I need an algorithm to do a binary search when the test at each step may give the wrong result.
Background:
I need to place students on the most appropriate of 12 difficulty levels. The current approach is brute force and asks 60 4-answer multiple choice questions of increasing difficulty, stopping after three wrong, and places the student at level: floor((score - 1) / 5) + 1 with a minimum of 1.
We're concerned that customers are turned off when they face a test with up to 60 questions before they can actually use the program, so we would like to minimize the number of questions asked in the test. We're also concerned that customers are skipping the placement test (because it seems long) and then abandoning the program because it seems too easy.
The median placement is actually on level 2, so 50+% of students score <11 (i.e. answer < 14 questions). Anecdotally, this may be because they get bored and stop taking the questions seriously (they're young children).

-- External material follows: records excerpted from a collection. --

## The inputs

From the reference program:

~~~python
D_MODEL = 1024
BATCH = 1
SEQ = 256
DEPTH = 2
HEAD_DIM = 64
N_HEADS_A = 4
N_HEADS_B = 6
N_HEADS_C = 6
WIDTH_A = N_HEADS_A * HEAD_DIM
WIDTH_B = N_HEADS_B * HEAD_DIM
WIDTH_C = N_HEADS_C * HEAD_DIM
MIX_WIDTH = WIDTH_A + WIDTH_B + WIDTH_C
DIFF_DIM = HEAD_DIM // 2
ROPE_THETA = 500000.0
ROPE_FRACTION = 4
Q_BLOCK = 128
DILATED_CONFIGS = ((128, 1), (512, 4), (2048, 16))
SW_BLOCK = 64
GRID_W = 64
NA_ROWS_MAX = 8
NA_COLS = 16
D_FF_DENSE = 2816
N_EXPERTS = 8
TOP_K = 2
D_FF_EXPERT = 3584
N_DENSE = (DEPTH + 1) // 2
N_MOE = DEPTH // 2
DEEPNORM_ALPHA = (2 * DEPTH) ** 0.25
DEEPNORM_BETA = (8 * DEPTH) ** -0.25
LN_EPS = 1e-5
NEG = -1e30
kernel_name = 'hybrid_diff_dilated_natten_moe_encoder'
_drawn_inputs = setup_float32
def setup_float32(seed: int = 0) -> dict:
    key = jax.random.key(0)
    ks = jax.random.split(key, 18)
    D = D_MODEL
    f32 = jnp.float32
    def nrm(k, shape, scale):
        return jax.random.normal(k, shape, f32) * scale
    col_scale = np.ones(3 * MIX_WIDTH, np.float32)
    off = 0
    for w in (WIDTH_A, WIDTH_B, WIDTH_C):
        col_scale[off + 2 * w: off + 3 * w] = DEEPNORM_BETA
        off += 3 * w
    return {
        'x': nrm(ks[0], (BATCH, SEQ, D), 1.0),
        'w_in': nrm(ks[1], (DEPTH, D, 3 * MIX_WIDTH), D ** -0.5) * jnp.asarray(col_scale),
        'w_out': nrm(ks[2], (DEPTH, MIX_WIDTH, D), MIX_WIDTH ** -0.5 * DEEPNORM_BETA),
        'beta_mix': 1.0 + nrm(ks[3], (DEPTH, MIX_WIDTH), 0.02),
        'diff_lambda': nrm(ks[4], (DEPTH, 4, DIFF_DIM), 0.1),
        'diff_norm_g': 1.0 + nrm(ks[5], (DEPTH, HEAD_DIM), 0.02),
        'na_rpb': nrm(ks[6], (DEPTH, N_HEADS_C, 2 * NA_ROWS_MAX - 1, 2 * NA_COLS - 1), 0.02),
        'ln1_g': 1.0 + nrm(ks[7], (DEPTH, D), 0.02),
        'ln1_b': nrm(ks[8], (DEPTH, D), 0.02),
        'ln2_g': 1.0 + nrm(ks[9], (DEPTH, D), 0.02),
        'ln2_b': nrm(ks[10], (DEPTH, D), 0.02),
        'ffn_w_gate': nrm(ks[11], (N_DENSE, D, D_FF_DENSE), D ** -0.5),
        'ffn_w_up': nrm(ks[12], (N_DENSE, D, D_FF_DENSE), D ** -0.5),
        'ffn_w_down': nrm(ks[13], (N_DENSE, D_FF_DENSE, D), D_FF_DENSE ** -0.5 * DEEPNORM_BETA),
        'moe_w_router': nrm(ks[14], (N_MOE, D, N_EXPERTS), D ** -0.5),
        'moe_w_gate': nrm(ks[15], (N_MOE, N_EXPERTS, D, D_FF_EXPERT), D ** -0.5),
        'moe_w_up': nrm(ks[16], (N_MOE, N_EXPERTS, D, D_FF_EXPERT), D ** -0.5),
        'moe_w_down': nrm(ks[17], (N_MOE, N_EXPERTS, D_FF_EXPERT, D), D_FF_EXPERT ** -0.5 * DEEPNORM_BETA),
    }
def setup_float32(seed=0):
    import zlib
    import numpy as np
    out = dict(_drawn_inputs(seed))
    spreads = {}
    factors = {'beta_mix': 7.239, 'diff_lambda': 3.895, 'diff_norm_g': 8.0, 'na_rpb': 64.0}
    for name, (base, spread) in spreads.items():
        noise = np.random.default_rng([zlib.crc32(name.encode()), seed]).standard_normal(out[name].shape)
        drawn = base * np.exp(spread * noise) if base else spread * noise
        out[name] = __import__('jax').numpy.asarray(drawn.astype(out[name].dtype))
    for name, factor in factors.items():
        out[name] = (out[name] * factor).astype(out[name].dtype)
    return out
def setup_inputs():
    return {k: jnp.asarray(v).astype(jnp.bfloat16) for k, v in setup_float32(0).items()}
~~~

Proposed Solution: Implement the test as a binary search over twelve items starting with a question at difficulty level 6/7 and proceeding based on whether they get the question right or wrong. In theory, this could find the appropriate difficulty level for them in 3-4 questions.
The Problem: As you might guess from the existing test only ending after three wrong answers and using 60 questions to choose between 12 levels, we want to make allowance for students fluking correct answers (which they should do 25% of the time) or accidentally giving incorrect answers (fat fingers, misreading question etc). This is even more important with a binary search because fluking a right answer on the first question could place you in the top half of difficulty levels even if you get every other question wrong.
So is there a recognized algorithm for a binary search where you can't guarantee that an individual test is accurate?
Naively I might try best of 3 or 5 questions at each step, and, since the early questions have a bigger effect on the final result than the later questions, maybe add these additional questions only to the early steps and not the later ones. Is there more to it than that?